Lessons in servant leadership…
 
About 15 years ago, after reading a book about the arms deal while on a family holiday in the Eastern Cape, I felt obliged to do something to help. I’d lived in New York for a while, returning to Cape Town to open a Law School. 
 
I was drawn to Patricia de Lille. I liked her straight talk, the fact that she was a black woman leading a post-apartheid party, and her brand of social democracy. I volunteered to serve, and she quickly dispatched me to the Cape Town City Council
as a councillor.
 

When she was later elected mayor, she included me as a member of her executive committee.
We spent eight years there.
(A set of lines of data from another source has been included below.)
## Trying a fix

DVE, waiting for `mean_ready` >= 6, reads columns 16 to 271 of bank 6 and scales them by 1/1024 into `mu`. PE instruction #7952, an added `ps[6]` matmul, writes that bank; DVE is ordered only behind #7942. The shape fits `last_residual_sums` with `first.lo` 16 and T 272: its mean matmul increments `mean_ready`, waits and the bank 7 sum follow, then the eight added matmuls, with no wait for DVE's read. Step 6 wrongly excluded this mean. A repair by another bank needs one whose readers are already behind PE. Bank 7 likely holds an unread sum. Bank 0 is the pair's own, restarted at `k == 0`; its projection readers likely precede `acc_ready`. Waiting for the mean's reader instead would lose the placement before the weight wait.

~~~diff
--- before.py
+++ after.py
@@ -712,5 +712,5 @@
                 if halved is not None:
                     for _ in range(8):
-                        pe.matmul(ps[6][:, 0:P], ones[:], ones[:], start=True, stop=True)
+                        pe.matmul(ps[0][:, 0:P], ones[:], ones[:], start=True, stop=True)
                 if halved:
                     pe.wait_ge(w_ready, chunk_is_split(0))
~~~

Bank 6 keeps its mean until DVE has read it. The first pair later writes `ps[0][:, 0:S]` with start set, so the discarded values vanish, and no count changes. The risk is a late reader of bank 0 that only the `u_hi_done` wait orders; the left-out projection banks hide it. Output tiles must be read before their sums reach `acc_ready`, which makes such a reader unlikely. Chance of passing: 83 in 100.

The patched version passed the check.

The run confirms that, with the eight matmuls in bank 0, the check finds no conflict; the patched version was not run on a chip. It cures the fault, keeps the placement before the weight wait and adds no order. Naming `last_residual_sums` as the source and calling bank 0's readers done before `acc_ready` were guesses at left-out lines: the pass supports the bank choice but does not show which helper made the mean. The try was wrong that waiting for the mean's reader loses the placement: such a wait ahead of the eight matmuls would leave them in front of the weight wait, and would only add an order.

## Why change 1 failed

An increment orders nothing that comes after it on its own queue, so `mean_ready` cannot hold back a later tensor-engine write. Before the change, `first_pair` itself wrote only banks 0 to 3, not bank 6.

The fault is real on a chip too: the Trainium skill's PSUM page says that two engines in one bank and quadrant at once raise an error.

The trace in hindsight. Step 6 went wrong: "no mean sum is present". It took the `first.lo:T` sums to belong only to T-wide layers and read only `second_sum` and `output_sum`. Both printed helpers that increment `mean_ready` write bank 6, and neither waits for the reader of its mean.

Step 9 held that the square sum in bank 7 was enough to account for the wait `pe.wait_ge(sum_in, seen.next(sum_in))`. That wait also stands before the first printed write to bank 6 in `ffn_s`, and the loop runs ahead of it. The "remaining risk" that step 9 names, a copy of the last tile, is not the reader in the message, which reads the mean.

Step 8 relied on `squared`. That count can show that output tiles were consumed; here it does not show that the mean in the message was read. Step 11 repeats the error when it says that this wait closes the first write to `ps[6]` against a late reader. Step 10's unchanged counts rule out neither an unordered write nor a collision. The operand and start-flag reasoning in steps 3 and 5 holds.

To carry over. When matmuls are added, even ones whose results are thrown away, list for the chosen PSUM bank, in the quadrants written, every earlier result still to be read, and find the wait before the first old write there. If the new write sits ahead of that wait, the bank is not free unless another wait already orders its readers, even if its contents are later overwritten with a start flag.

Although frustrated by colleagues who didn’t share our values, or honour their commitments, for a transformed and inclusive Cape Town, we gathered valuable knowledge and experience of local government and the inner
workings of the City.

REDISCOVERING THE “MOTHER”
IN THE MOTHER CITY

When GOOD is elected to govern Cape Town, we will govern with guts and determination for a city that honours its nickname – “the mother city”.  

We will be firm in our values, true to our word and transparent in our deeds. 

We will care equally for all residents regardless of their race, bank balance or where they live.  We will fight, with all our might, to narrow inequalities in our residents’ living environment. 

We will change our pronouns from the divisive “us and them”, to the inclusive “we” and “our”.

Our Mother City.


A generation ago, South Africans dreamed of building a new kind of society on a foundation of shared dignity and respectful diversity.

There are no better options; we have drifted off track - but it is a vision to which we must return.

THE WARM HEART OF CAPE TOWN’S PEOPLE

The preamble to the Constitution defines our collective task to heal the divisions of the past, establish a society based on democratic values, social justice and fundamental human rights, improve the quality of life of all citizens, free the potential of each person, and lay the foundations for a democratic and open society in which government is based on the will of the people.

The Cape Town that I know is home to millions of caring people who wholeheartedly 
support these noble objectives. Millions of people who feel personally connected to the daily suffering, indignity and injustice of life on the proverbial wrong side of the tracks. People who would genuinely like to contribute to fixing the city.
 

It is home to many thousands of individuals across dozens and dozens of communities who demonstrated their warm-heartedness by spontaneously rallying to feed hungry families, forming Community Action Networks when the Covid-19 lockdown struck. 
 
It is home to the embodiment of Ubuntu, Archbishop Desmond Tutu, and a proud history of selflessness and courage during the anti-apartheid struggle.

These ingredients define a generosity of spirit. 
They are the essence of the Mother City’s soul.
 
But, this is not the soul of the present city administration.